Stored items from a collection
################

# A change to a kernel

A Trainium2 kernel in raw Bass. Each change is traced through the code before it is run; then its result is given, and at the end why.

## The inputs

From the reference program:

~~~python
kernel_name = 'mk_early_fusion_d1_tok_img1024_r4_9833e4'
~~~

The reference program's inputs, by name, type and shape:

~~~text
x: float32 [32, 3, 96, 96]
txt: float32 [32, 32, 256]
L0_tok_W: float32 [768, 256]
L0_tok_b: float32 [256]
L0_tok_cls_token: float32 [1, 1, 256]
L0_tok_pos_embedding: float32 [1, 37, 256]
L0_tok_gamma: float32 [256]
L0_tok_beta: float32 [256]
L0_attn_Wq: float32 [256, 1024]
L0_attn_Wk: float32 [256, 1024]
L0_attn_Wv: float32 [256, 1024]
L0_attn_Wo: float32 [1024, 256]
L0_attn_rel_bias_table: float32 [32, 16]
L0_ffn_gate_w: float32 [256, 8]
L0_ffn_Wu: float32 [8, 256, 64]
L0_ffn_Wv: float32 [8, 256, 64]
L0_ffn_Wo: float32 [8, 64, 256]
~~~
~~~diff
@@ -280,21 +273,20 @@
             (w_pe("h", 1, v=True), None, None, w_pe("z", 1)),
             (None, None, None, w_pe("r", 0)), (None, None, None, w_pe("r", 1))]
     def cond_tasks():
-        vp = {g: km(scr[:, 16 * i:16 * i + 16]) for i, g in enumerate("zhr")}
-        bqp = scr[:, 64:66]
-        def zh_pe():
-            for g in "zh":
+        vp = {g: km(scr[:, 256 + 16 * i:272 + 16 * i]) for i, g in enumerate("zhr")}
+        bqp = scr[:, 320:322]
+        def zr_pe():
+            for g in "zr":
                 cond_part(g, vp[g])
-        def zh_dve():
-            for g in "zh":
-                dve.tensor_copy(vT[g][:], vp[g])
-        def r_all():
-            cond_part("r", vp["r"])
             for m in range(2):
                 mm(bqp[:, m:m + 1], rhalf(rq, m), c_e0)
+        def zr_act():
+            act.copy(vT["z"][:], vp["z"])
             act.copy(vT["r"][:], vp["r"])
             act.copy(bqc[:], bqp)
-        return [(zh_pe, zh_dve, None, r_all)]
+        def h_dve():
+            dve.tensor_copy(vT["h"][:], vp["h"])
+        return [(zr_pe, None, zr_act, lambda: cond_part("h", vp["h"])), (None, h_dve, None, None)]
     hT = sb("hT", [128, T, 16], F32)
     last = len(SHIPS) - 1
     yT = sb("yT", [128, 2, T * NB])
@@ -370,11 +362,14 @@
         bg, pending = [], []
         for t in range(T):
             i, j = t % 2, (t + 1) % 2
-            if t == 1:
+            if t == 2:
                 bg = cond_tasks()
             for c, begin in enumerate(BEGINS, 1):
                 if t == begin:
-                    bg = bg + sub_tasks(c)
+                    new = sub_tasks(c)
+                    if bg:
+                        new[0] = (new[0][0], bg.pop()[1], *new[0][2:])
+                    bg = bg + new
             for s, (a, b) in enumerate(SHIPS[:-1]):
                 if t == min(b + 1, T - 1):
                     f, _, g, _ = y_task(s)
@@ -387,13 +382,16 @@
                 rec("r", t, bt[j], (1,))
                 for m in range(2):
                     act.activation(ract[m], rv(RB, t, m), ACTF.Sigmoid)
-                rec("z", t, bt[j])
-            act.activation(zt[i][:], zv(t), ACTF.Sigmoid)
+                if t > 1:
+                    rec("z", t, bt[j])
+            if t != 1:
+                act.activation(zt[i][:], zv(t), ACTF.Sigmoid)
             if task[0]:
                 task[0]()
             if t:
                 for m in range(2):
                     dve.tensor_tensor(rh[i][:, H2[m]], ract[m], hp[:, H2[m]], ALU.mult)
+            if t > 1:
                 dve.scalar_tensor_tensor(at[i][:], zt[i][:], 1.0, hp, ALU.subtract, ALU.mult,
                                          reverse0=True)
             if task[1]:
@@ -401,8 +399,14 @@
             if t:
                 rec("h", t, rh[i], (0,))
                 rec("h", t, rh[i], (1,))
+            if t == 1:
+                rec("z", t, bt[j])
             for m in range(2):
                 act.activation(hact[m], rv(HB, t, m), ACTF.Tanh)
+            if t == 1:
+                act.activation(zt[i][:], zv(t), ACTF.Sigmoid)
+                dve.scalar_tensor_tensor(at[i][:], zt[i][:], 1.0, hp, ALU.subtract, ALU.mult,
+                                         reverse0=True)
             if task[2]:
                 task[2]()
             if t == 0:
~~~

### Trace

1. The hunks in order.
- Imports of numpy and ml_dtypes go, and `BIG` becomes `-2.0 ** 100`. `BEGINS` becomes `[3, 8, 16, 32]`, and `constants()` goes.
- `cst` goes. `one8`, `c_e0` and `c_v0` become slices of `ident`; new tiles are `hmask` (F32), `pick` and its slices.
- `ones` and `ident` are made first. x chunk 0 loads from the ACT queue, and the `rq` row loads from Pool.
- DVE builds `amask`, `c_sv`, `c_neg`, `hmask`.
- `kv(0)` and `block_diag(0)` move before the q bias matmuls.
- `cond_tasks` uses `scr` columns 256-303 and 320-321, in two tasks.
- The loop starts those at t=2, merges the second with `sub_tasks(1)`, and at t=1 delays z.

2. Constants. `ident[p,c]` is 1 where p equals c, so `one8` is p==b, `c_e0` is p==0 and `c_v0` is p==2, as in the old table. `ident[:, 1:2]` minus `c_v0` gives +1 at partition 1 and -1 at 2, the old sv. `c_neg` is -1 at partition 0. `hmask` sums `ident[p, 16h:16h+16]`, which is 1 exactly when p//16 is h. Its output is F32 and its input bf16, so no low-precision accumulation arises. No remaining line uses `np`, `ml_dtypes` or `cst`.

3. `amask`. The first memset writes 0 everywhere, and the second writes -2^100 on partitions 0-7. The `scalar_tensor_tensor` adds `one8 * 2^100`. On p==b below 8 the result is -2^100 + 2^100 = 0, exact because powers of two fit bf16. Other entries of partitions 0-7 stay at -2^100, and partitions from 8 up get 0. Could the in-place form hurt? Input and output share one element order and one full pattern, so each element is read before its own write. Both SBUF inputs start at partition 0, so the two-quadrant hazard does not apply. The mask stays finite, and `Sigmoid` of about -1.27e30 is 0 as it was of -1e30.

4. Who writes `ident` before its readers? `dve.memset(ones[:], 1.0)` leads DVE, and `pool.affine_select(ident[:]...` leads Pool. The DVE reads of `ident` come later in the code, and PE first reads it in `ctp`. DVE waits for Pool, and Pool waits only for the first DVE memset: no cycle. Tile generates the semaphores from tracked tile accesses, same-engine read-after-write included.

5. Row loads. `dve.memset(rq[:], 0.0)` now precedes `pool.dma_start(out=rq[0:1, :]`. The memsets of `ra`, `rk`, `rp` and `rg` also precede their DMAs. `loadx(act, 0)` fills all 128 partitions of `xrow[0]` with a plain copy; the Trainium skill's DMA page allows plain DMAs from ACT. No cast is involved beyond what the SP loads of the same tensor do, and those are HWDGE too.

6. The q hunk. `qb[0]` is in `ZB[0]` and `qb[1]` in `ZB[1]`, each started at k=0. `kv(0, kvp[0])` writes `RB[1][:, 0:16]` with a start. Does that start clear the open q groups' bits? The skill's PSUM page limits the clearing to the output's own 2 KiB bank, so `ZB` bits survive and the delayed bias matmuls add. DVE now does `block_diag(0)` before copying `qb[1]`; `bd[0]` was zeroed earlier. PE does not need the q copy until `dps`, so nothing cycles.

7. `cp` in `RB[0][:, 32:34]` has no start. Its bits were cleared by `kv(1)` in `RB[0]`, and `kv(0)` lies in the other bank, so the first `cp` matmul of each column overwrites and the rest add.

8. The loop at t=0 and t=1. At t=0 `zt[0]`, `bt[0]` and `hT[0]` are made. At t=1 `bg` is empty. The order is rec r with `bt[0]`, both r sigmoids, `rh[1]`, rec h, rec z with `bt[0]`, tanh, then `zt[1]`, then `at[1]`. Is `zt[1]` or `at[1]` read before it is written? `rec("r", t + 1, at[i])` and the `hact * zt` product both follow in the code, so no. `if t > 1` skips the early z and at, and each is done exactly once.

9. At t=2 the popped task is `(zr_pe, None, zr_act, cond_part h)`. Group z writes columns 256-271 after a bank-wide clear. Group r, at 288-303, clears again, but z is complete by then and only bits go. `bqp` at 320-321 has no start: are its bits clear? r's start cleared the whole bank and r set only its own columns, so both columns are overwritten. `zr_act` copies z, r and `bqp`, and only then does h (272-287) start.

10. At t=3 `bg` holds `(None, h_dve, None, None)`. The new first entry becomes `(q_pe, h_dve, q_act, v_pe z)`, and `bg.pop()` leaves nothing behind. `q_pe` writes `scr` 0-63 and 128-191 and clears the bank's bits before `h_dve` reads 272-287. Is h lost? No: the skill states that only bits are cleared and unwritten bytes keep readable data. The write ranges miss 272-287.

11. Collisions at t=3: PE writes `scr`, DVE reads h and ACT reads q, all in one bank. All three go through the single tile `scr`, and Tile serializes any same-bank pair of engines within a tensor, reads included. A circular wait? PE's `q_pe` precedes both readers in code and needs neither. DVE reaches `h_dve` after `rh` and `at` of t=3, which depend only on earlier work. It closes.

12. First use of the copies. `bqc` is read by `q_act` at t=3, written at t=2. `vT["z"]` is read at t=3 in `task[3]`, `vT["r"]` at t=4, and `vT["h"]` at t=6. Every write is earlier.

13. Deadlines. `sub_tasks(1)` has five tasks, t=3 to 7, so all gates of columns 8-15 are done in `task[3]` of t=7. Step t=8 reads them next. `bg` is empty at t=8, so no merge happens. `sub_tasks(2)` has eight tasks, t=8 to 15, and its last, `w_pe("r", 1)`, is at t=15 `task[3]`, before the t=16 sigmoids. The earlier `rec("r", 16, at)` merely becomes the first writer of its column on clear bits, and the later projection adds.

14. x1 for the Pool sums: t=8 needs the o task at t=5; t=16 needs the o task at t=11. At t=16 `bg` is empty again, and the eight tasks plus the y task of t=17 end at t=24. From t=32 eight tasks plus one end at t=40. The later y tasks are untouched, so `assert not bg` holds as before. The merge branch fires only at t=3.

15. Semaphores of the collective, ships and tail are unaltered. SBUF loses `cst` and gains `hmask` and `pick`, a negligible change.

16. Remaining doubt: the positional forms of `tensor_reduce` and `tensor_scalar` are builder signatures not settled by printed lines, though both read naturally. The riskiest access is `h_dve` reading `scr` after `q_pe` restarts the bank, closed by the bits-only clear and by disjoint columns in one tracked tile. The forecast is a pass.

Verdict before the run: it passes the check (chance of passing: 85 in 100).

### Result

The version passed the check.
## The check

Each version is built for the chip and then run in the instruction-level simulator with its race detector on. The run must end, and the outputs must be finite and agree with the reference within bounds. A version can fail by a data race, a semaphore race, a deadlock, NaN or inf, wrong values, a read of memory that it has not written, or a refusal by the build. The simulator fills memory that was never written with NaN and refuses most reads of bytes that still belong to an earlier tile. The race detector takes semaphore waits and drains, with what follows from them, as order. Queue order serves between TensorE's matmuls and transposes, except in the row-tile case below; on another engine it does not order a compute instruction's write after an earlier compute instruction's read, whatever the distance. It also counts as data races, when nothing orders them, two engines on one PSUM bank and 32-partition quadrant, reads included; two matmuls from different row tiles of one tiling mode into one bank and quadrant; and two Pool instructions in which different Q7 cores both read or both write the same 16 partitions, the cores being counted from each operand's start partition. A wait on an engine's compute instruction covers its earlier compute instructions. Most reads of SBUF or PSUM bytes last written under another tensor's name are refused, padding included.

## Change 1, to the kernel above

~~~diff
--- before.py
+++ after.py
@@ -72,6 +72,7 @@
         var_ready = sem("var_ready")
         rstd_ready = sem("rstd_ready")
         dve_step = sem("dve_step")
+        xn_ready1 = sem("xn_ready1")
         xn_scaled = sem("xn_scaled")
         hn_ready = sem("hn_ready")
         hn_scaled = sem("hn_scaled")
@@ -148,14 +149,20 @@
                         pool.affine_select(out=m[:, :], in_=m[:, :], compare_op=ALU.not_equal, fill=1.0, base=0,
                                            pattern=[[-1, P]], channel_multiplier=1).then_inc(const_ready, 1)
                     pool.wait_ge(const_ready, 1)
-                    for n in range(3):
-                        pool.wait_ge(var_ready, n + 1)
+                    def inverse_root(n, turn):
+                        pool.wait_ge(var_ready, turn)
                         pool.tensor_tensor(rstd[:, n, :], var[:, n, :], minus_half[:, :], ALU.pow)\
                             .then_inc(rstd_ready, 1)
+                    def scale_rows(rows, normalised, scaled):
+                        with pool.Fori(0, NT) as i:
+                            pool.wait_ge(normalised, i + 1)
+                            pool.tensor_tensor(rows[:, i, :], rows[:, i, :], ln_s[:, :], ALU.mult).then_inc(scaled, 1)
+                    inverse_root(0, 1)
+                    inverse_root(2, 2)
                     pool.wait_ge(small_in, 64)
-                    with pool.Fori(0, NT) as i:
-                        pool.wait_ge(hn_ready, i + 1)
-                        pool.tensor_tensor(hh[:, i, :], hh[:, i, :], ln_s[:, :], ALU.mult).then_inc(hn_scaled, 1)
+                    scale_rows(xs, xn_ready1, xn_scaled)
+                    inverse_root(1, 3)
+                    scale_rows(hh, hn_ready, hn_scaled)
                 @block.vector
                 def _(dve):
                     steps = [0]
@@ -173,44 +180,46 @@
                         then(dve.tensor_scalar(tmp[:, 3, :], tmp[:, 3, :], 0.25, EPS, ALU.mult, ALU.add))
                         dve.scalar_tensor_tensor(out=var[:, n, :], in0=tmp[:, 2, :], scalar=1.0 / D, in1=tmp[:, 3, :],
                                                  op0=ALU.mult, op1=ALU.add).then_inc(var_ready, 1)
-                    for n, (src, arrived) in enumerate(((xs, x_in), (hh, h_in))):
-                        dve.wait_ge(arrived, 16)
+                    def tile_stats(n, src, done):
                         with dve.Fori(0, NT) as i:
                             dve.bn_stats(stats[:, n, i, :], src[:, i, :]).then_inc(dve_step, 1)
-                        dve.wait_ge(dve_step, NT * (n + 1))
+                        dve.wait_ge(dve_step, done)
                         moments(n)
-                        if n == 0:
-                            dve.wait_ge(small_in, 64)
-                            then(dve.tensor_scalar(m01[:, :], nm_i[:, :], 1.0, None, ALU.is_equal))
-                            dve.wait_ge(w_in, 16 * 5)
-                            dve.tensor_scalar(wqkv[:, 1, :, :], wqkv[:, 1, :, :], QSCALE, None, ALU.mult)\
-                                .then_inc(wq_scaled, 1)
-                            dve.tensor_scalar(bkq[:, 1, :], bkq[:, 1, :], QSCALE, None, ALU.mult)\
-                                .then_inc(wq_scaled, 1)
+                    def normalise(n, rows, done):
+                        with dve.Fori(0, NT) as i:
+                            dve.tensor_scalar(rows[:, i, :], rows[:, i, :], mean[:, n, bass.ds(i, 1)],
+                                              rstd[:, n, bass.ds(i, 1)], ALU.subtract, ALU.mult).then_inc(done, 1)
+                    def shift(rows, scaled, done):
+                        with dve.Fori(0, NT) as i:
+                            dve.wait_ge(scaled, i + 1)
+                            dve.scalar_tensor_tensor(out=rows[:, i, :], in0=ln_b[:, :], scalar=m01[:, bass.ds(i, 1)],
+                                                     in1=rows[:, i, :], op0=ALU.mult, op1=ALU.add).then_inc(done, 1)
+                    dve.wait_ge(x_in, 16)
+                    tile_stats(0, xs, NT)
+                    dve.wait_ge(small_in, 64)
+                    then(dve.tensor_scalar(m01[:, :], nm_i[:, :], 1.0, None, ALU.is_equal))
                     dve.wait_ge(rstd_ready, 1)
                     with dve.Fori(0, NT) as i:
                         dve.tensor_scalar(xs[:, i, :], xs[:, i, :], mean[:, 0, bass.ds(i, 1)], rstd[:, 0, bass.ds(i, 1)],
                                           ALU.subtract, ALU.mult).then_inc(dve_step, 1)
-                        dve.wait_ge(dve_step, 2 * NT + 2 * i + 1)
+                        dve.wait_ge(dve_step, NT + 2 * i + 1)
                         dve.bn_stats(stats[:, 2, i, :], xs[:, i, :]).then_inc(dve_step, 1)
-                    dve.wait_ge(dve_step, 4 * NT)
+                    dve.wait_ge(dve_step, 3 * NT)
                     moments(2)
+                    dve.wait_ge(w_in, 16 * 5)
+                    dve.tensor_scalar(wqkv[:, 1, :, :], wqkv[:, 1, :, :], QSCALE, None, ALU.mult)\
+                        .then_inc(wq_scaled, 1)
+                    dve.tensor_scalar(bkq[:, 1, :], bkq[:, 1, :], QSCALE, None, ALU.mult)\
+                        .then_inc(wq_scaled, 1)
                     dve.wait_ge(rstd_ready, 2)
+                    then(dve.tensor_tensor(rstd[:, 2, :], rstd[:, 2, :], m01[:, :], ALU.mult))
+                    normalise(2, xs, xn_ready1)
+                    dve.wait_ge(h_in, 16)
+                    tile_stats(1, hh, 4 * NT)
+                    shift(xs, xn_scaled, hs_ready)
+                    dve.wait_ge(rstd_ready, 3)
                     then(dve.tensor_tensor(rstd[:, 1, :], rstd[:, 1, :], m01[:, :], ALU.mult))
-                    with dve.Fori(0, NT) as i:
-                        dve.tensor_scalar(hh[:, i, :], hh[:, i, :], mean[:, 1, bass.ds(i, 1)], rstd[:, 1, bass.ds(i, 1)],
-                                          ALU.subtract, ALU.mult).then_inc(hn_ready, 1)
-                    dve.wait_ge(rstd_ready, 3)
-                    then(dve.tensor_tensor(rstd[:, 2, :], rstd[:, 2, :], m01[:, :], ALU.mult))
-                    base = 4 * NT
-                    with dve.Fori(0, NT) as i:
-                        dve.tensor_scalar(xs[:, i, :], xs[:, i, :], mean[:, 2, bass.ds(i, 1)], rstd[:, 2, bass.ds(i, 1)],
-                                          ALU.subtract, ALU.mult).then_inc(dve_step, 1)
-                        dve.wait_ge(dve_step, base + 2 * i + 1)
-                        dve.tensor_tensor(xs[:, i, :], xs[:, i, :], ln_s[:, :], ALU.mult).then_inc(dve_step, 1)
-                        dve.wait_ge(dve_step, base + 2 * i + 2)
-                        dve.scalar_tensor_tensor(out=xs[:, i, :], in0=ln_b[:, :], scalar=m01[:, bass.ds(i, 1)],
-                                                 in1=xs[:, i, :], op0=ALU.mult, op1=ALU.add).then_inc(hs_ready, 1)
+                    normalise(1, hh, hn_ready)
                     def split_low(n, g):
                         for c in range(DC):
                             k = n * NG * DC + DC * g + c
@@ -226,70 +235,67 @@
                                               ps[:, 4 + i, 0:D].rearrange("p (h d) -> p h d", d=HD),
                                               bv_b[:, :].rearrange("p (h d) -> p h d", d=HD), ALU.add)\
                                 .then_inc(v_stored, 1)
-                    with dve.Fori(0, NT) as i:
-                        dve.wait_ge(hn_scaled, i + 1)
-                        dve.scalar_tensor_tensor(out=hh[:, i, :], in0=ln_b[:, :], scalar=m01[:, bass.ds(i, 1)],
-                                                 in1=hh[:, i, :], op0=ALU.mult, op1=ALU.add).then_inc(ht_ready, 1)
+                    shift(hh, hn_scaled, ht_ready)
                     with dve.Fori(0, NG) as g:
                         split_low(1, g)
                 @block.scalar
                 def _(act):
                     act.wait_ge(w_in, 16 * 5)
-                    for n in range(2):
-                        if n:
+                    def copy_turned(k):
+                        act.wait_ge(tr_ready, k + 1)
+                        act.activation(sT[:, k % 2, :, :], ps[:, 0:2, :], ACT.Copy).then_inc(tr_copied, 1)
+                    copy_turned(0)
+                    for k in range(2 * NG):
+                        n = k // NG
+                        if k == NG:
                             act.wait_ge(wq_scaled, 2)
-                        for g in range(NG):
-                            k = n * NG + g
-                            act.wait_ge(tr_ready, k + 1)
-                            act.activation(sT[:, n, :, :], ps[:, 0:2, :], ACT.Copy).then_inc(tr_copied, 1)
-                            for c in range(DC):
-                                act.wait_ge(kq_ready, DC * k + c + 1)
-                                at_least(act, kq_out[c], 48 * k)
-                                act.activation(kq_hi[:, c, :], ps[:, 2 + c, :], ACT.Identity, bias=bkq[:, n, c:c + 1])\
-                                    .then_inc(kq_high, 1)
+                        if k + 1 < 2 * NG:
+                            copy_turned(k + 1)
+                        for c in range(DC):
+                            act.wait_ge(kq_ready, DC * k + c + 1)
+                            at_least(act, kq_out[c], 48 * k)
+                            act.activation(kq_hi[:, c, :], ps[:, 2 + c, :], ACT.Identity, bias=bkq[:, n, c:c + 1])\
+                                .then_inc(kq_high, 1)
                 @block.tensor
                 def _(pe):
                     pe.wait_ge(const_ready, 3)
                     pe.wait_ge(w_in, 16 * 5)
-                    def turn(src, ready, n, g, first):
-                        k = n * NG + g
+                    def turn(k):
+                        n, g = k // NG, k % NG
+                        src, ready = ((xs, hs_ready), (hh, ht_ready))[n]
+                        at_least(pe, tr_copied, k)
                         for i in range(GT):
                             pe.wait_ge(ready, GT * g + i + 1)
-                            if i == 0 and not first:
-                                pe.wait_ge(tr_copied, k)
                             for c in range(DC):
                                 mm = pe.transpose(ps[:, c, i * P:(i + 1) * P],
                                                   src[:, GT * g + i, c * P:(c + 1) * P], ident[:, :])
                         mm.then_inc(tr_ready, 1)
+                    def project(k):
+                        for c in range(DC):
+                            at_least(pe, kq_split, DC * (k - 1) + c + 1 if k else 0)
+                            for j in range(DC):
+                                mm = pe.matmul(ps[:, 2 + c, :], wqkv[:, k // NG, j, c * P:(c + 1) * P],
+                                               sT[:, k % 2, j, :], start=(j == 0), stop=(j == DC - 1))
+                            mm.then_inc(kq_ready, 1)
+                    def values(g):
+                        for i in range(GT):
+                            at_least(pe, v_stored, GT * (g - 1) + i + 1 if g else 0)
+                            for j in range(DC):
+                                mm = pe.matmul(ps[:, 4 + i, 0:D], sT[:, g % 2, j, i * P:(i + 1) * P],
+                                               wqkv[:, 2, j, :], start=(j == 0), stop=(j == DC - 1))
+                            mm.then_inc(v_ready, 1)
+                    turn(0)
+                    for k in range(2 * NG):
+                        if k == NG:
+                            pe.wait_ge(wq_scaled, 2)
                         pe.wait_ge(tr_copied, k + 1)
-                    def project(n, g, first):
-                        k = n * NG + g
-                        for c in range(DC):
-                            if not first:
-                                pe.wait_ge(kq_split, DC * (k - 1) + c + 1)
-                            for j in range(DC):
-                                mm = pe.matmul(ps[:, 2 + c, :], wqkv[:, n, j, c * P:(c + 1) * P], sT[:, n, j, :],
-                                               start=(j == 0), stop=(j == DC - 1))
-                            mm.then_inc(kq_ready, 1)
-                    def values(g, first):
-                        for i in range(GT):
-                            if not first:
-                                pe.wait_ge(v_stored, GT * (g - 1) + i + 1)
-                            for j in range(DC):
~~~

################

» TASK GOAL: Only the lines above starting at the line that holds "- DVE builds" and ending at the line that holds "was of -1e30." are to be repeated, exactly and in full.

» EXERCISE ANSWER:
- DVE builds `amask`, `c_sv`, `c_neg`, `hmask`.
- `kv(0)` and `block_diag(0)` move before the q bias matmuls.
- `cond_tasks` uses `scr` columns 256-303 and 320-321, in two tasks.
- The loop starts those at t=2, merges the second with `sub_tasks(1)`, and at t=1 delays z.

2. Constants. `ident[p,c]` is 1 where p equals c, so `one8` is p==b, `c_e0` is p==0 and `c_v0` is p==2, as in the old table. `ident[:, 1:2]` minus `c_v0` gives +1 at partition 1 and -1 at 2, the old sv. `c_neg` is -1 at partition 0. `hmask` sums `ident[p, 16h:16h+16]`, which is 1 exactly when p//16 is h. Its output is F32 and its input bf16, so no low-precision accumulation arises. No remaining line uses `np`, `ml_dtypes` or `cst`.

3. `amask`. The first memset writes 0 everywhere, and the second writes -2^100 on partitions 0-7. The `scalar_tensor_tensor` adds `one8 * 2^100`. On p==b below 8 the result is -2^100 + 2^100 = 0, exact because powers of two fit bf16. Other entries of partitions 0-7 stay at -2^100, and partitions from 8 up get 0. Could the in-place form hurt? Input and output share one element order and one full pattern, so each element is read before its own write. Both SBUF inputs start at partition 0, so the two-quadrant hazard does not apply. The mask stays finite, and `Sigmoid` of about -1.27e30 is 0 as it was of -1e30.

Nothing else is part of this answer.